Problem details — Please give the data again in full, exactly as provided.

Data —

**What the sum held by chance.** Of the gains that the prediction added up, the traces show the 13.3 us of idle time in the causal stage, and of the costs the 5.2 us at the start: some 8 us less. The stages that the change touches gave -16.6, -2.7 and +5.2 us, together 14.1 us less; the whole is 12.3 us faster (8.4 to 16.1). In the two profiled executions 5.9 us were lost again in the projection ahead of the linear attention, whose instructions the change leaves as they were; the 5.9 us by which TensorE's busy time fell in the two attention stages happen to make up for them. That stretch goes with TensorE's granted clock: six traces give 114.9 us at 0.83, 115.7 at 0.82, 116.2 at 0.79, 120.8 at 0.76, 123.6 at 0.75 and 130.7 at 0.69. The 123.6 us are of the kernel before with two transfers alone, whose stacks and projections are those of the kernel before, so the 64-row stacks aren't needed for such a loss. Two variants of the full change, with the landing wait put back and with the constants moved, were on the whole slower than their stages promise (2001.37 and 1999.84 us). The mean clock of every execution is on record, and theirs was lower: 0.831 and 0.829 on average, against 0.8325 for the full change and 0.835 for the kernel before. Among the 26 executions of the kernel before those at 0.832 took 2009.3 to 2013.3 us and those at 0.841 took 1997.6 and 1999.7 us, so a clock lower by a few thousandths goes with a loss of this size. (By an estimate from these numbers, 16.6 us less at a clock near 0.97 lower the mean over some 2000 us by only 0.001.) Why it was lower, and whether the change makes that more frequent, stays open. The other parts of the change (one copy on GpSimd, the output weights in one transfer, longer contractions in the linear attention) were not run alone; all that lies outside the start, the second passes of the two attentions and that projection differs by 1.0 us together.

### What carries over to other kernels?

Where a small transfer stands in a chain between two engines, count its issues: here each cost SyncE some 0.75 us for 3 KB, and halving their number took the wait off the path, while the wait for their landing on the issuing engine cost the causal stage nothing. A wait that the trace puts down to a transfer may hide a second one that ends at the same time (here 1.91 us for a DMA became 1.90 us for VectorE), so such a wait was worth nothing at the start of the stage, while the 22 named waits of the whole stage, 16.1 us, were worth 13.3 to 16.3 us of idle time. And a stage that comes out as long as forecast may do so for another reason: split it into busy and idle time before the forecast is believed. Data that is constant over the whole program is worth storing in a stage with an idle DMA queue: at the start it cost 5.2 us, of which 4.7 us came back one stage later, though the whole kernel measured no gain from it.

Output of the exercise —
**What the sum held by chance.** Of the gains that the prediction added up, the traces show the 13.3 us of idle time in the causal stage, and of the costs the 5.2 us at the start: some 8 us less. The stages that the change touches gave -16.6, -2.7 and +5.2 us, together 14.1 us less; the whole is 12.3 us faster (8.4 to 16.1). In the two profiled executions 5.9 us were lost again in the projection ahead of the linear attention, whose instructions the change leaves as they were; the 5.9 us by which TensorE's busy time fell in the two attention stages happen to make up for them. That stretch goes with TensorE's granted clock: six traces give 114.9 us at 0.83, 115.7 at 0.82, 116.2 at 0.79, 120.8 at 0.76, 123.6 at 0.75 and 130.7 at 0.69. The 123.6 us are of the kernel before with two transfers alone, whose stacks and projections are those of the kernel before, so the 64-row stacks aren't needed for such a loss. Two variants of the full change, with the landing wait put back and with the constants moved, were on the whole slower than their stages promise (2001.37 and 1999.84 us). The mean clock of every execution is on record, and theirs was lower: 0.831 and 0.829 on average, against 0.8325 for the full change and 0.835 for the kernel before. Among the 26 executions of the kernel before those at 0.832 took 2009.3 to 2013.3 us and those at 0.841 took 1997.6 and 1999.7 us, so a clock lower by a few thousandths goes with a loss of this size. (By an estimate from these numbers, 16.6 us less at a clock near 0.97 lower the mean over some 2000 us by only 0.001.) Why it was lower, and whether the change makes that more frequent, stays open. The other parts of the change (one copy on GpSimd, the output weights in one transfer, longer contractions in the linear attention) were not run alone; all that lies outside the start, the second passes of the two attentions and that projection differs by 1.0 us together.

### What carries over to other kernels?

Where a small transfer stands in a chain between two engines, count its issues: here each cost SyncE some 0.75 us for 3 KB, and halving their number took the wait off the path, while the wait for their landing on the issuing engine cost the causal stage nothing. A wait that the trace puts down to a transfer may hide a second one that ends at the same time (here 1.91 us for a DMA became 1.90 us for VectorE), so such a wait was worth nothing at the start of the stage, while the 22 named waits of the whole stage, 16.1 us, were worth 13.3 to 16.3 us of idle time. And a stage that comes out as long as forecast may do so for another reason: split it into busy and idle time before the forecast is believed. Data that is constant over the whole program is worth storing in a stage with an idle DMA queue: at the start it cost 5.2 us, of which 4.7 us came back one stage later, though the whole kernel measured no gain from it.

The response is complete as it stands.